Data brokers lack transparency and Congress should consider laws giving consumers more control over personal information, the Federal Trade Commission said after studying companies including Acxiom Corp. and CoreLogic Inc.
Data brokers collect and share “vast amounts” of information, typically behind the scenes without consumer knowledge, the U.S. agency said in a report yesterday. Some store data indefinitely, creating potential security risks, the FTC said.
“Data brokers often know as much -– or even more -– about us than our family and friends,” FTC Chairwoman Edith Ramirez said in a news release. “It’s time to bring transparency and accountability to bear on this industry.”

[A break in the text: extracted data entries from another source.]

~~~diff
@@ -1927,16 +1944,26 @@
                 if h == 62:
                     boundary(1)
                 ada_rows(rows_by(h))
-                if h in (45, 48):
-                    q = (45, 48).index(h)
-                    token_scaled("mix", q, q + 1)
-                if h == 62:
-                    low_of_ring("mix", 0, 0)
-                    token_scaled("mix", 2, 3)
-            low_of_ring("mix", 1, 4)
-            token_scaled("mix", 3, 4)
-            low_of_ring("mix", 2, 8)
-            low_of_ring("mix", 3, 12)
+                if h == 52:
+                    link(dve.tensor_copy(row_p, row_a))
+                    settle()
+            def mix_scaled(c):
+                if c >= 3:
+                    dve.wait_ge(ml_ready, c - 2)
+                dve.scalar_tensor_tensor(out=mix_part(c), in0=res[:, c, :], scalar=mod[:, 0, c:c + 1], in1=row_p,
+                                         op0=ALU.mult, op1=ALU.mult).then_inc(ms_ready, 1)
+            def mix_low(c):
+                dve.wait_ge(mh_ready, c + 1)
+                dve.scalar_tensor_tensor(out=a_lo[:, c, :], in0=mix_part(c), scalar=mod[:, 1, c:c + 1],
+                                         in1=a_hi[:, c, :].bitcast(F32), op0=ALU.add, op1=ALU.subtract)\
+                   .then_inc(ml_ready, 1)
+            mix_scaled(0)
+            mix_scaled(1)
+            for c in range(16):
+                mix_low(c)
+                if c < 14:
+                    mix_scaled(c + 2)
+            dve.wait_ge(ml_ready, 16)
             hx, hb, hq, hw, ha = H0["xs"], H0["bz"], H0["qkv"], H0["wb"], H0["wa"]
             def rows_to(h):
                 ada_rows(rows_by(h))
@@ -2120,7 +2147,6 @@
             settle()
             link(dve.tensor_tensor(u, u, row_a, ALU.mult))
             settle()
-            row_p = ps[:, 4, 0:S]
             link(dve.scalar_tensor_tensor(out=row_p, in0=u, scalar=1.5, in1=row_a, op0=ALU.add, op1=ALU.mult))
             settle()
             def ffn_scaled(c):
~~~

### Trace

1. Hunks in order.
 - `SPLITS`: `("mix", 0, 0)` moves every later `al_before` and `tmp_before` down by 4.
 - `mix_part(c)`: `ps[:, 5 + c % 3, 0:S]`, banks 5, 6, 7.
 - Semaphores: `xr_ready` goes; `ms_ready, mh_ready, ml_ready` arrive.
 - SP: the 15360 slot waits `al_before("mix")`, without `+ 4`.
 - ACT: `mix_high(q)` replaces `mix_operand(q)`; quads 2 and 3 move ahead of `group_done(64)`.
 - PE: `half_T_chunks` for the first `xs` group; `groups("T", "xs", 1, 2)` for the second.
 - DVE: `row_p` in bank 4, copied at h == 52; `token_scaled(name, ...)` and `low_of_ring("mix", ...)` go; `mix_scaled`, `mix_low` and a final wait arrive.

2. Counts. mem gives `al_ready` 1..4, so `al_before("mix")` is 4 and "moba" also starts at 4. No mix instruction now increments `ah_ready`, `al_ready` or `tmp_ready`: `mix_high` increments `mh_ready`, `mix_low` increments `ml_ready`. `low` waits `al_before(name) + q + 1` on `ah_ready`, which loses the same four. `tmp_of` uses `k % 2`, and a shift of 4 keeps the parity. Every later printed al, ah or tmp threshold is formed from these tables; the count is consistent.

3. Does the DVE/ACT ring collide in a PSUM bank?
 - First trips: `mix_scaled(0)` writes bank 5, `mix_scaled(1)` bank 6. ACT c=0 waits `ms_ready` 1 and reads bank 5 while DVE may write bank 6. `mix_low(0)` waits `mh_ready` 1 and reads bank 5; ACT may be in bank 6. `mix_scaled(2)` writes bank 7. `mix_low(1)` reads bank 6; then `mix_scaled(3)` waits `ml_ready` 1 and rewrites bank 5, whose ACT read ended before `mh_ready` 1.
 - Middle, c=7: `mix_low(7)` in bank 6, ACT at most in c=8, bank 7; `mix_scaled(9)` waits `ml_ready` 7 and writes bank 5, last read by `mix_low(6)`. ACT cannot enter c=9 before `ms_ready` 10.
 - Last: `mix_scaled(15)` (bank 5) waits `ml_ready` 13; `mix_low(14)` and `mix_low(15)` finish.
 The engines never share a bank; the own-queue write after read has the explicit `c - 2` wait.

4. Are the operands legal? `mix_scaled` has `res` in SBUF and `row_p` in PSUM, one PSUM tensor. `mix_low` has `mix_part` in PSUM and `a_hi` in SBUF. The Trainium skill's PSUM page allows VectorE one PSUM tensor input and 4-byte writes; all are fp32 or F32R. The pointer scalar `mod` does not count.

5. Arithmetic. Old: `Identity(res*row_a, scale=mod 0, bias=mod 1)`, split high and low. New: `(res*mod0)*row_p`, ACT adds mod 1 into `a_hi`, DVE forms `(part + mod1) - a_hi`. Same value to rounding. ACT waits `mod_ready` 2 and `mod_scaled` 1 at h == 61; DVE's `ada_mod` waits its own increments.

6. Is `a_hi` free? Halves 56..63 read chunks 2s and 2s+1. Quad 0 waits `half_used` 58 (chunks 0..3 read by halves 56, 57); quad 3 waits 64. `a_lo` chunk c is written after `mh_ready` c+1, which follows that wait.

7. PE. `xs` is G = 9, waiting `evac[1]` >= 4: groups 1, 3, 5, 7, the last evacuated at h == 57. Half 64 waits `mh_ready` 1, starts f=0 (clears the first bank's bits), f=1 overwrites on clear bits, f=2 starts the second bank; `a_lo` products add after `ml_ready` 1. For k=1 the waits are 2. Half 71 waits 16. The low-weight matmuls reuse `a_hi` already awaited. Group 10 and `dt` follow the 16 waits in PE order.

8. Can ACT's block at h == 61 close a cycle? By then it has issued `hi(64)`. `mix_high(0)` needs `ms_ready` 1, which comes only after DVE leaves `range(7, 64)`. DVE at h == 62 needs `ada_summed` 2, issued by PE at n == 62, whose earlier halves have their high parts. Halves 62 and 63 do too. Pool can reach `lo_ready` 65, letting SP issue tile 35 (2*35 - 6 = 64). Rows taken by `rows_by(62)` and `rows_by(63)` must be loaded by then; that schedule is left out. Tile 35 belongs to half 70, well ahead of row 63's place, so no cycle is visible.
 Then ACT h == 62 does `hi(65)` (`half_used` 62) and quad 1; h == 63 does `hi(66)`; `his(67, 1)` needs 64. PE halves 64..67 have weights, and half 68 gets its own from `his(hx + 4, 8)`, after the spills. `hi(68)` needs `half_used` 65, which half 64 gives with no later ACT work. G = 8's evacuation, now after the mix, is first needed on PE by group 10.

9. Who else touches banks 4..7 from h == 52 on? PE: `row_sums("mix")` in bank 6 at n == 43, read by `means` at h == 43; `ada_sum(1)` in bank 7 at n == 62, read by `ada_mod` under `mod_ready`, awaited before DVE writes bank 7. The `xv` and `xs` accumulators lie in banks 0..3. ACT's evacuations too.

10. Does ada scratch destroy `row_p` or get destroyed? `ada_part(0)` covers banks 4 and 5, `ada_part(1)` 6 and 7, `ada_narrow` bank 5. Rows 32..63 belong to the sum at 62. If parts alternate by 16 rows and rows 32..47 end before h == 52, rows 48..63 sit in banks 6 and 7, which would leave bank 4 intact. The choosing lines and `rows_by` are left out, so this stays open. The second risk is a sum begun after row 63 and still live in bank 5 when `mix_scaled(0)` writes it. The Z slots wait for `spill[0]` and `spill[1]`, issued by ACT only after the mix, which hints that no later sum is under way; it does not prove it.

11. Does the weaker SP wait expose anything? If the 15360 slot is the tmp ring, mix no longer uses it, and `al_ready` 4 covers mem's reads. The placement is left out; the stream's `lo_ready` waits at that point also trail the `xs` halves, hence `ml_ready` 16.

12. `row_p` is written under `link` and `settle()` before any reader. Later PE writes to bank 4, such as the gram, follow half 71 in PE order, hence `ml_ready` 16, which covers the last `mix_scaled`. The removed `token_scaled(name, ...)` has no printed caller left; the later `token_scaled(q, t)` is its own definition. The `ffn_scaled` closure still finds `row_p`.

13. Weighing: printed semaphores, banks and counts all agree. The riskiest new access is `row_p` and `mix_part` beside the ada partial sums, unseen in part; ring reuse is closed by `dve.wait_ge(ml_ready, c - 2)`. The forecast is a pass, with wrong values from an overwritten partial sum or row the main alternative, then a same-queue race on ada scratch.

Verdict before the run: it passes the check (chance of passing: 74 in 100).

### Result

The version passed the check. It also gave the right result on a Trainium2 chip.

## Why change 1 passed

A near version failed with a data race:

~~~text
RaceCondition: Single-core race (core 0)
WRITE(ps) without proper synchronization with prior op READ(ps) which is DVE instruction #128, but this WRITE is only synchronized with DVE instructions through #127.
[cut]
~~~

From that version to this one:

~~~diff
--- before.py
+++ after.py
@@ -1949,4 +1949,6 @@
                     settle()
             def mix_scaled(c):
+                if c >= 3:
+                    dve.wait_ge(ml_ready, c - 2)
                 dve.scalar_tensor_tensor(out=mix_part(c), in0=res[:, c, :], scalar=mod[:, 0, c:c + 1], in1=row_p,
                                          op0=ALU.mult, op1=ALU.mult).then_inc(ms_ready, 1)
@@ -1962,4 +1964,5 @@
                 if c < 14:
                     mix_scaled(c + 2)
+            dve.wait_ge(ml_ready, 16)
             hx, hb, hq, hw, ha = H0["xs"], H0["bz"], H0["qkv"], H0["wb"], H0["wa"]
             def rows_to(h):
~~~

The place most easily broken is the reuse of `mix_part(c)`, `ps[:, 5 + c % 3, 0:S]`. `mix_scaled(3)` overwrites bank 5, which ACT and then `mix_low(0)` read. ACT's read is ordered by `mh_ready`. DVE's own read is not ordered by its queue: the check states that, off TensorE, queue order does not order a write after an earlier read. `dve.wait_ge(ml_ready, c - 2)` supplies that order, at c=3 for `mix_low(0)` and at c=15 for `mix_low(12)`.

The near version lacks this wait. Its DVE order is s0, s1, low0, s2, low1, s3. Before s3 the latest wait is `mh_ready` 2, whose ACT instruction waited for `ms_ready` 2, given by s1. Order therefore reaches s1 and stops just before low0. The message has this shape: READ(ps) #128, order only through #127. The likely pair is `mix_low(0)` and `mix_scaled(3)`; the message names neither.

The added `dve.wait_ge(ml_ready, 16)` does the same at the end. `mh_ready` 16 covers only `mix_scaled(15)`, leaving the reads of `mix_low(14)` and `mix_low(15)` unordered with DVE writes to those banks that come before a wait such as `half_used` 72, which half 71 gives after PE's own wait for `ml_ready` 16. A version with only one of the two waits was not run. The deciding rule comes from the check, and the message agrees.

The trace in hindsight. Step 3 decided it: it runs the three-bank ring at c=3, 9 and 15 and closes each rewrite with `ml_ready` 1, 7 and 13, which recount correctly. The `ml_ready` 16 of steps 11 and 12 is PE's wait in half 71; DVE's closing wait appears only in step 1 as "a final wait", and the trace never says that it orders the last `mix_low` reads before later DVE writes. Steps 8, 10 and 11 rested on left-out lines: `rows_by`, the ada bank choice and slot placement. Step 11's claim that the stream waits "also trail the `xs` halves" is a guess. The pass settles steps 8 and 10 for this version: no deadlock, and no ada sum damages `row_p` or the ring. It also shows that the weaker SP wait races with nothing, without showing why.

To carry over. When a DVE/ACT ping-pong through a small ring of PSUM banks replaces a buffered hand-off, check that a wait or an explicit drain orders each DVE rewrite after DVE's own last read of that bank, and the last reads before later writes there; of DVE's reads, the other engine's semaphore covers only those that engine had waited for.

Senate Commerce Committee Chairman Jay Rockefeller introduced legislation in February to prohibit data brokers from collecting consumer information in deceptive ways, and to allow consumers to see and correct their information. There hasn’t been a vote on the measure.
“Congress can no longer put off action on this important issue,” Rockefeller, a West Virginia Democrat, said in an e-mailed statement. “We owe it to consumers to provide them with greater control over how data brokers are obtaining and using their personal data.”
Brokers amass information about consumers from public records and other companies and create profiles that are sold to other companies. Sometimes those profiles can help consumers find products and services they prefer, according to the report.
Such narratives “could result in our being treated differently based on characteristics such as our race, income, or sexual orientation,” FTC Commissioner Julie Brill said in a separate statement.
“Perhaps we are described as ’Financially Challenged’ or instead as ’Bible Lifestyle.’ Perhaps we are also placed in a category of ’Diabetes Interest’ or ’Smoker in Household,’” Brill said. “The profiles have the ability to not only rob us of our good name, but also to lead to lost economic opportunities, higher costs, and other significant harm.”
U.S. Representative Joe Barton, a Texas Republican, and Representative Bobby Rush, a Chicago Democrat, last month introduced a bill that would require data brokers to do more to verify the accuracy of information they gather, and would authorize the FTC to conduct or order independent audits following security breaches.
Acxiom shares concerns about sensitive data and works to protect it, Jennifer Barrett Glasgow, chief privacy officer for the company based in Little Rock, Arkansas, said in an e-mailed statement.
Alyson Austin, a spokeswoman for Irvine, California-based CoreLogic, didn’t immediately provide a comment.
The agency in 2012 told nine companies to provide information about their practices. Besides Acxiom and CoreLogic, the other companies receiving FTC orders in 2012 were Datalogix Inc., eBureau LLC, ID Analytics Inc., Intelius Inc., Peekyou LLC, Rapleaf Inc. and Recorded Future Inc.
Data broker Spokeo Inc. agreed to pay $800,000 in 2012 to settle claims by the FTC that the company violated the Fair Credit Reporting Act by failing to ensure that information it sold was accurate. The company marketed profiles to companies and recruiters as an employment-screening tool, the agency said. The profiles included photos and information about religion, ethnicity and participation on social networking sites.
In April, the FTC accused InfoTrack Information Services Inc. of failing to ensure the accuracy of background screening reports sold to employers. In many cases, the company provided inaccurate information suggesting job applicants potentially were registered as sex offenders, the FTC said.